5 books set in Southern Africa worth reading
Namwali Serpell’s The Old Drift – Zambia
I’ll confess to being a bit of a superfan of this one, but I think the book deserves it. Serpell’s debut novel stretches to 560 pages and it’s no small feat for either writer or reader, but it’s thoroughly worth it. It came out in 2019 and is probably my favourite book published in recent years. Serpell spent years researching this multi-generational epic set in Zambia and the result is a many-layered narrative of complex path-crossings and multiple complicity. It takes its readers on myriad journeys: Victoria Falls, Italy, England, all around Lusaka; into the past, present and future. It’s a colonial history, an account of the Zambian independence struggle, a close examination of complex family ties, a tongue-in-cheek satire of millennials, and a dystopian sci-fi vision of a not-too-distant future. It encompasses the building of the Kariba dam, AIDS research, mass vaccination and drone surveillance. And it does all this with a strong intuition for irony and a wonderful facility for playing with language and form. At poco.lit., we’ve written about it here and here.
Panashe Chigumadzi’s These Bones Will Rise Again – Zimbabwe
I read this in 2018 when it came out and when I recently found myself paging through it again, I was struck by how many important issues this slim non-fiction volume is able to tease out. Chigumadzi sets out to tell a history of the Zimbabwean chimurengas that is not the established history of Big Men she grew up with and which has dominated so much of how the narrative of her country is represented. She does this in the form of an autobiographical essay that tells the story of the many women who have been integral to her country’s multiple freedom struggles – from colonial subjugation to the injustices of Robert Mugabe’s long rule. These women include Mbuya Nehanda, the spiritual guide of the revolutionary struggle who reappears in different guises when she is needed, and Panashe’s own foremothers. Easy to read and clear in expression, this book has a lot to teach. You can find our review of it here.
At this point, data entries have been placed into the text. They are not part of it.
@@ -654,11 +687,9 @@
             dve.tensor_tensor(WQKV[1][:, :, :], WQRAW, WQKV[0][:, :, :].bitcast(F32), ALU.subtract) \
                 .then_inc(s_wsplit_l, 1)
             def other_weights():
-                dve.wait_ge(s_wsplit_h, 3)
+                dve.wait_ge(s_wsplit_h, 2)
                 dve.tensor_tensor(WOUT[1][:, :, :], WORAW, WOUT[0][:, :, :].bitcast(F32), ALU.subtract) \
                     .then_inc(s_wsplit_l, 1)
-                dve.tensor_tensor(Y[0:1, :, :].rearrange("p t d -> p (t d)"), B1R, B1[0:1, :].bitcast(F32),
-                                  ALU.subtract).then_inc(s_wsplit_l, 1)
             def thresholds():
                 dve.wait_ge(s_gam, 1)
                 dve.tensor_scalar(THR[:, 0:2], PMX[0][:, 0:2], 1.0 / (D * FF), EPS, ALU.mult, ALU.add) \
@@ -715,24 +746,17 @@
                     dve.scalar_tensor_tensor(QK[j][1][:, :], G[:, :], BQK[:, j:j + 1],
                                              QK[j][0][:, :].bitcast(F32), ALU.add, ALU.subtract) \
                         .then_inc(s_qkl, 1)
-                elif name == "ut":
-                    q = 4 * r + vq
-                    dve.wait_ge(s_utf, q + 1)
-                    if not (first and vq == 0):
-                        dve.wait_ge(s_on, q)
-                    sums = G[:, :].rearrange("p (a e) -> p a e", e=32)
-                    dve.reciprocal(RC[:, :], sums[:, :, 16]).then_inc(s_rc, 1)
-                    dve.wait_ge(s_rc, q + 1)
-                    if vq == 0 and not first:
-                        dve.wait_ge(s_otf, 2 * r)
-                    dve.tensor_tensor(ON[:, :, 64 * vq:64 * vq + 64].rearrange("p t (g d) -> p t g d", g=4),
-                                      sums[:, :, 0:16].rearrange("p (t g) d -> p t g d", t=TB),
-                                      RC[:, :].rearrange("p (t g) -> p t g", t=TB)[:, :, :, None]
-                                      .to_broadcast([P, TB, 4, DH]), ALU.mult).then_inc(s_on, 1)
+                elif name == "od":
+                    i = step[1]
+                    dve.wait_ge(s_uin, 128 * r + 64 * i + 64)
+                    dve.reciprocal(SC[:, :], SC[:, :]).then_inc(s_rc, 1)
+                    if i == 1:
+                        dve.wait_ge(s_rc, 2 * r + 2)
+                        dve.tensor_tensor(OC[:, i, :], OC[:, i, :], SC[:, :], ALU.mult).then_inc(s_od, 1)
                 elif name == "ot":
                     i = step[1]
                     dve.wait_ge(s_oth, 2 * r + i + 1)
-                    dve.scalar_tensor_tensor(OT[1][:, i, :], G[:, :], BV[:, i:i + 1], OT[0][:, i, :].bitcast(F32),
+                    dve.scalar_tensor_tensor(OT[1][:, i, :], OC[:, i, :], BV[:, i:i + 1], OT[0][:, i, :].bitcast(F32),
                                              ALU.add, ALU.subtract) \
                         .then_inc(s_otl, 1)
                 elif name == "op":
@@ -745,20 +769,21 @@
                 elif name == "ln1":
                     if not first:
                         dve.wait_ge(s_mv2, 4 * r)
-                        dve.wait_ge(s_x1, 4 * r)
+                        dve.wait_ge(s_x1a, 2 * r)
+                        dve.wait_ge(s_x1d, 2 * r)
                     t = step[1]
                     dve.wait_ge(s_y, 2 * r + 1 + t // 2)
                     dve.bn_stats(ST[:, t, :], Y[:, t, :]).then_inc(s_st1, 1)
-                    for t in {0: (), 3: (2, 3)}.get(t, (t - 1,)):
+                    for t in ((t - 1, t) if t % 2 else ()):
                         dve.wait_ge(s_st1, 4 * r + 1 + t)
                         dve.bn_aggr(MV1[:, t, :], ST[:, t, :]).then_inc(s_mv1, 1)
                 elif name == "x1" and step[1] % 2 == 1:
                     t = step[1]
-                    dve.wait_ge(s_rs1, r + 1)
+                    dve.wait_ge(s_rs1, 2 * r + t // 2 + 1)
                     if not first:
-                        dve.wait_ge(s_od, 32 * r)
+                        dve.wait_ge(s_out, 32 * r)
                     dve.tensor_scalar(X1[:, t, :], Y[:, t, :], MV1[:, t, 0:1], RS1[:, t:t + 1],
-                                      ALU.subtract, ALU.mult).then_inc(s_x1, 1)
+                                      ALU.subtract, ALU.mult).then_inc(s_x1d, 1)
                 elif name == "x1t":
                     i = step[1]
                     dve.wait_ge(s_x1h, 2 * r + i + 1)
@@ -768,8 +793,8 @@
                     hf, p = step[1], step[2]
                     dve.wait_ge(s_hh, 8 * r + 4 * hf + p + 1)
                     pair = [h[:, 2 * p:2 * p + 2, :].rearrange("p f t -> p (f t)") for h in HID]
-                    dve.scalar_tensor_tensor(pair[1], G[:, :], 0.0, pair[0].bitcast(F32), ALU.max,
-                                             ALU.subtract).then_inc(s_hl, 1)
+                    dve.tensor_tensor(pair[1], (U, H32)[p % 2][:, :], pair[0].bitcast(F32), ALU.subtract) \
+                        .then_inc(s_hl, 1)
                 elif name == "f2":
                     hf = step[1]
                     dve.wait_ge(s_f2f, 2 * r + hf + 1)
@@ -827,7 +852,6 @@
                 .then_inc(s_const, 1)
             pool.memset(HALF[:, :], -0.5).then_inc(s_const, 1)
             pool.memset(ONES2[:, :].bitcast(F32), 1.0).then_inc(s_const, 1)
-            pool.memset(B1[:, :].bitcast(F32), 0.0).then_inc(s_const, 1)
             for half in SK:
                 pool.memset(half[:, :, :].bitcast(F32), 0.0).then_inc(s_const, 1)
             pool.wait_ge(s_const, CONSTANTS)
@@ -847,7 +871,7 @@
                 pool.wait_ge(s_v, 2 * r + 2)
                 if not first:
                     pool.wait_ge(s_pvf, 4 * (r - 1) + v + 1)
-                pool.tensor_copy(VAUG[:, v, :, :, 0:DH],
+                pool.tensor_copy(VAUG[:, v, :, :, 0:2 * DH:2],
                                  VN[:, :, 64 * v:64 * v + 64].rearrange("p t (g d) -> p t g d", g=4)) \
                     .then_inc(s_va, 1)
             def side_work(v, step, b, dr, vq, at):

Zoe Wicomb’s You can’t get lost in Cape Town – South Africa
This one isn’t everyone’s cup of tea because it’s not the easiest read, but I maintain it rewards the effort. It’s set in Namaqualand and Cape Town in apartheid South Africa, and was originally published in 1987 – so before the country’s first democratic elections. It recounts the development of its female protagonist from rural girlhood, to a university education in Britain, to her return home as a published writer. Wicomb opts for a narrative of vignettes – short chapters of closely detailed incidents and anecdotes that are all somehow salient to Frieda’s experiences of becoming an adult woman and a published author, but which are not bound together in a coherent arc. Wicomb has a joy in language and an aptitude for the complex relationships between people that has long stayed with me. At poco.lit., we’ve written about the book here.
Rémy Ngamije’s “The Neighbourhood Watch” – Namibia
This short story was published in The Johannesburg Review of Books and was a finalist for the AKO Caine Prize for African Writing in 2020. Ngamije’s quiet and spare prose relates the story of the title-giving group of five homeless people who are forced to eek out a living in the oftentimes hostile streets of Windhoek, Namibia. It’s arresting and undramatic, as it gives each of its character’s tragic particularities with understatement and an eye for details that linger with the reader. At poco.lit., we wrote about it here.
Abdulrazak Gurnah’s Afterlives – Tanzania
This one is set in Tanzania, so not really Southern Africa (but South of the equator). It’s an historical novel that does important work in detailing the little-represented history of German colonialism in East Africa. The novel relates the stories of Ilyas and Hamza, and their encounters with the German colonial presence and the aftermath of these encounters: the advantages their familiarity with the German language brings them, as well as the literal and figurative scars the coloniser’s violence leaves on them and their country. Gurnah has a wonderful ability with character-building, and especially the soft-spoken Hamza and his gentle ways have stayed with me long after having read the book. You can find a review of it here.